- Prompt: Copy every line of the records below where the word "reaches" occurs.

The data Start Marker

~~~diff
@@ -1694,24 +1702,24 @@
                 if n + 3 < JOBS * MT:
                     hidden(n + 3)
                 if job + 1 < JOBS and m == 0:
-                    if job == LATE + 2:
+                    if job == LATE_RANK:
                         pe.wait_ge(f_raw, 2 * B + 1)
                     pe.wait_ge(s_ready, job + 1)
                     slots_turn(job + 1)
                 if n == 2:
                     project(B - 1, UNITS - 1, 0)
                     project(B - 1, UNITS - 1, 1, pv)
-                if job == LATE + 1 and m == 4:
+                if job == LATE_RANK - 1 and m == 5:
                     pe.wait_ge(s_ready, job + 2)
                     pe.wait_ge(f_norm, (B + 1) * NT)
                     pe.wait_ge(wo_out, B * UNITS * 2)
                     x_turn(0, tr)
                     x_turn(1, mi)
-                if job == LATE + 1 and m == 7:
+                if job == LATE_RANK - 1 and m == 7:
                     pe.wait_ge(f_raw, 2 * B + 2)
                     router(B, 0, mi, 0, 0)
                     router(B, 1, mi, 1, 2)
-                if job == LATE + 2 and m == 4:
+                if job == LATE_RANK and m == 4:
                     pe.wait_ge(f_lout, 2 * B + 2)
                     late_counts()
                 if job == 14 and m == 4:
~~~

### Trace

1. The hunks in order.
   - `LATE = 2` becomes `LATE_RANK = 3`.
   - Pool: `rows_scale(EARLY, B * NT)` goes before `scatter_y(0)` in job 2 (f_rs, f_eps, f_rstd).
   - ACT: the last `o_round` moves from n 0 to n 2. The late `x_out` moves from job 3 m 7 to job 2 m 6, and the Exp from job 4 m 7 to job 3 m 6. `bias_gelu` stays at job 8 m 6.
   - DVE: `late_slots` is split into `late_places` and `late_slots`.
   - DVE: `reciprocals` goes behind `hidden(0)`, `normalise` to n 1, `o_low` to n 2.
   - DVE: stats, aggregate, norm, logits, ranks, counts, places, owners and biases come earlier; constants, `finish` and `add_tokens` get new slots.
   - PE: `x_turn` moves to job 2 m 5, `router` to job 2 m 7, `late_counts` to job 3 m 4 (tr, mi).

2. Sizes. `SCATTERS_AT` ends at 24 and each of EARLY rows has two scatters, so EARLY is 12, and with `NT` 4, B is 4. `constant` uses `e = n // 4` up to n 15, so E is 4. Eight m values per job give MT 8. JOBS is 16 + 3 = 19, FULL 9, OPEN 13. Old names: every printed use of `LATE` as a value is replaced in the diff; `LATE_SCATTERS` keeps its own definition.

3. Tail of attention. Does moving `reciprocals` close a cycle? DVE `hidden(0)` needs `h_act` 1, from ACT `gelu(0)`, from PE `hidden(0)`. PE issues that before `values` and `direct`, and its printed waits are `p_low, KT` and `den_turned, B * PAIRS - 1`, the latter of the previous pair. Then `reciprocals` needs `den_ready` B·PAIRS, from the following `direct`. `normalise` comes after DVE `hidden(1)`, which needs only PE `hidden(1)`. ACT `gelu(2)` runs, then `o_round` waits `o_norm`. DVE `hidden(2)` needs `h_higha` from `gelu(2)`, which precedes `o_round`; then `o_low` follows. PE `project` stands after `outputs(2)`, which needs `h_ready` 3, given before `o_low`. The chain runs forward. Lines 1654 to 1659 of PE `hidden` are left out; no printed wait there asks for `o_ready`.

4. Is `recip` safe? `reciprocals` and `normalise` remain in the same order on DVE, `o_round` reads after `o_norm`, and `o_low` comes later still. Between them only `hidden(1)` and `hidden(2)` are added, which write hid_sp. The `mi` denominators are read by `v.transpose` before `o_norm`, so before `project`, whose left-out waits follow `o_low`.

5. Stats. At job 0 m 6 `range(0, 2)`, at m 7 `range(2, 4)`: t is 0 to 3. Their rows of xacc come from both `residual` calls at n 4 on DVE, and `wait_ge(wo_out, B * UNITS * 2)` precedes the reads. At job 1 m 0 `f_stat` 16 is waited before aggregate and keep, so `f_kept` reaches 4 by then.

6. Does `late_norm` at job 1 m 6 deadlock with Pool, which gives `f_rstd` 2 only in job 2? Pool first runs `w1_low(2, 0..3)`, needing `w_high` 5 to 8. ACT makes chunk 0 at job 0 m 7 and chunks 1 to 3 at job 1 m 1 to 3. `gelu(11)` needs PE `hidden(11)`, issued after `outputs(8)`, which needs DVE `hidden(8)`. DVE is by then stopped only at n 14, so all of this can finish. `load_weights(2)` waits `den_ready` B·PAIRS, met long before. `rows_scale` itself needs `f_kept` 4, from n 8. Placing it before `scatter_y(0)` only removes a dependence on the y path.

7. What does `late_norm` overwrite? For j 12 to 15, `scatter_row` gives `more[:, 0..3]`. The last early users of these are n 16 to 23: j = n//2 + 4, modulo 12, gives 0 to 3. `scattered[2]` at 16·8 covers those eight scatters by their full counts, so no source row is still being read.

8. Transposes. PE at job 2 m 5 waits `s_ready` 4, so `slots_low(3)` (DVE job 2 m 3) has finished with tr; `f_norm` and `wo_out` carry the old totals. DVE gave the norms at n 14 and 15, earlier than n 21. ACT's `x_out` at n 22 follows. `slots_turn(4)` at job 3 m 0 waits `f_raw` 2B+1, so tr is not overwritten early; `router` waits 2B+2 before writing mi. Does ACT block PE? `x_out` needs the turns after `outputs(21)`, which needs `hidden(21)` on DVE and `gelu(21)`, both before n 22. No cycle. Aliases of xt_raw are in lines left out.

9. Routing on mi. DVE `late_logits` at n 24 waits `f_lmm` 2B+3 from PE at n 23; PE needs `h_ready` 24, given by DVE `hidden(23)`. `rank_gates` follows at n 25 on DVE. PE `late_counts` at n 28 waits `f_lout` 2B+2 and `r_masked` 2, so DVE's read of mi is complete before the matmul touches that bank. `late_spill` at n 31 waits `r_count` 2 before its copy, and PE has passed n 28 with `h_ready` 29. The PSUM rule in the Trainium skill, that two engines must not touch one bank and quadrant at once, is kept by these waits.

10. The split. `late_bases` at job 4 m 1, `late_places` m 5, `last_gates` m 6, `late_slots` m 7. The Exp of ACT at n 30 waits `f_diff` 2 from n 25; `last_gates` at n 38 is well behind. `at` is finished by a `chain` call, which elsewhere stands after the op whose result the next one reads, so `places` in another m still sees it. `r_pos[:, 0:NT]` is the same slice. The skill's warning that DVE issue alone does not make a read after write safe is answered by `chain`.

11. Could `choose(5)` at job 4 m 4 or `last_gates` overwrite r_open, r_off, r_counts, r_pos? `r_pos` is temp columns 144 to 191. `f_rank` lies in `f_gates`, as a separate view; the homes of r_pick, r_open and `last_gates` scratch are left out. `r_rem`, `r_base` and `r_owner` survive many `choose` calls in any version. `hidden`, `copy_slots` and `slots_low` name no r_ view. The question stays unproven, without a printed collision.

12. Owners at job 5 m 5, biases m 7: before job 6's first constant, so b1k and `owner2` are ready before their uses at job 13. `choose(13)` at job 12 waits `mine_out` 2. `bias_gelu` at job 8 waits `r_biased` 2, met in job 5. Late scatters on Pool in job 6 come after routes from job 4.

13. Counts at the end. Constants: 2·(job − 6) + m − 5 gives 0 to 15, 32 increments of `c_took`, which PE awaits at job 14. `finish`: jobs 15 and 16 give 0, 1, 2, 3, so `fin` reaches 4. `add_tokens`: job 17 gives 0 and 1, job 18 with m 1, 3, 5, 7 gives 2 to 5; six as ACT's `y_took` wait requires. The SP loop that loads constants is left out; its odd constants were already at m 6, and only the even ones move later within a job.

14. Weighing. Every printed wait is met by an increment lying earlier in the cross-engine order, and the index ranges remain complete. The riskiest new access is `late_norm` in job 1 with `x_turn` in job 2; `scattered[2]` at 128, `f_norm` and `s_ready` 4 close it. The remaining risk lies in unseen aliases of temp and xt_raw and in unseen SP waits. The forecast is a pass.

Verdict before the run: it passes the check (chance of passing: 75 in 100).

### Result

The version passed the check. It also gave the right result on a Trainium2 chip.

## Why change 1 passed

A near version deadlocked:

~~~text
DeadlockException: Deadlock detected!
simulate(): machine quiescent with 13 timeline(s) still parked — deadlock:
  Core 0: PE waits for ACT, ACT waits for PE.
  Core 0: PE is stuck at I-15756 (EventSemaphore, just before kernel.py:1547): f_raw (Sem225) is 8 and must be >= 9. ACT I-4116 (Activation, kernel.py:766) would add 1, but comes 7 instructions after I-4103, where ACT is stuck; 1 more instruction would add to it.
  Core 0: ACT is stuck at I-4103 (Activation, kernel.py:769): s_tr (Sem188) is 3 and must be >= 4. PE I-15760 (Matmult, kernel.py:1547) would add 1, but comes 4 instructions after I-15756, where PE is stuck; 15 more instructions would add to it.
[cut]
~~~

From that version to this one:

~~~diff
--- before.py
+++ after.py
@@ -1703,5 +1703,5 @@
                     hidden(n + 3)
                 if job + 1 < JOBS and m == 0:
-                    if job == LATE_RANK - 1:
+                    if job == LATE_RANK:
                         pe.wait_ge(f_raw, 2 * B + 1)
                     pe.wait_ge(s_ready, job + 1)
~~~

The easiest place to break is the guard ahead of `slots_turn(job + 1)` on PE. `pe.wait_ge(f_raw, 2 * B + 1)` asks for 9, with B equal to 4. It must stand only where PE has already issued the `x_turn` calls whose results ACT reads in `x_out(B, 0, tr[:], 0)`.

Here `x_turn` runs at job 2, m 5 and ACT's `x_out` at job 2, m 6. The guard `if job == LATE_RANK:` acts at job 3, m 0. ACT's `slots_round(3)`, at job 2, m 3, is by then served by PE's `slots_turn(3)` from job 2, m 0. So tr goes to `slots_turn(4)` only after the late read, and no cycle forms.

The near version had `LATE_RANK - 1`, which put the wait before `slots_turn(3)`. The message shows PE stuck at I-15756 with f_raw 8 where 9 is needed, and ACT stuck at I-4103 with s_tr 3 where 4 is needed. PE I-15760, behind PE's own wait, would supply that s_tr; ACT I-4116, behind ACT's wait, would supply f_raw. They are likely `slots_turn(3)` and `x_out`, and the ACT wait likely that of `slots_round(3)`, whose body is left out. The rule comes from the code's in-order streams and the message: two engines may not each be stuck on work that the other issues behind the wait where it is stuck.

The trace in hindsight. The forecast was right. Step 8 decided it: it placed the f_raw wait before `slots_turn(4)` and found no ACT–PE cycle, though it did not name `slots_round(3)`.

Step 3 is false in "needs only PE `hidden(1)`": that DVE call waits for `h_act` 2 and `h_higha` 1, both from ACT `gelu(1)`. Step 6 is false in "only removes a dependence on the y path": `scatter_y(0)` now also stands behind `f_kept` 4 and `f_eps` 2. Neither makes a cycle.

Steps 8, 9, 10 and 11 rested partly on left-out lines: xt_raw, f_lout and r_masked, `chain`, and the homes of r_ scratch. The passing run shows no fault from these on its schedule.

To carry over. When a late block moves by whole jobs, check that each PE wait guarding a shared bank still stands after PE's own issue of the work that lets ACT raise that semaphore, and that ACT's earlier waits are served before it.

The data End Marker

- Answer box:
5. Stats. At job 0 m 6 `range(0, 2)`, at m 7 `range(2, 4)`: t is 0 to 3. Their rows of xacc come from both `residual` calls at n 4 on DVE, and `wait_ge(wo_out, B * UNITS * 2)` precedes the reads. At job 1 m 0 `f_stat` 16 is waited before aggregate and keep, so `f_kept` reaches 4 by then.
13. Counts at the end. Constants: 2·(job − 6) + m − 5 gives 0 to 15, 32 increments of `c_took`, which PE awaits at job 14. `finish`: jobs 15 and 16 give 0, 1, 2, 3, so `fin` reaches 4. `add_tokens`: job 17 gives 0 and 1, job 18 with m 1, 3, 5, 7 gives 2 to 5; six as ACT's `y_took` wait requires. The SP loop that loads constants is left out; its odd constants were already at m 6, and only the even ones move later within a job.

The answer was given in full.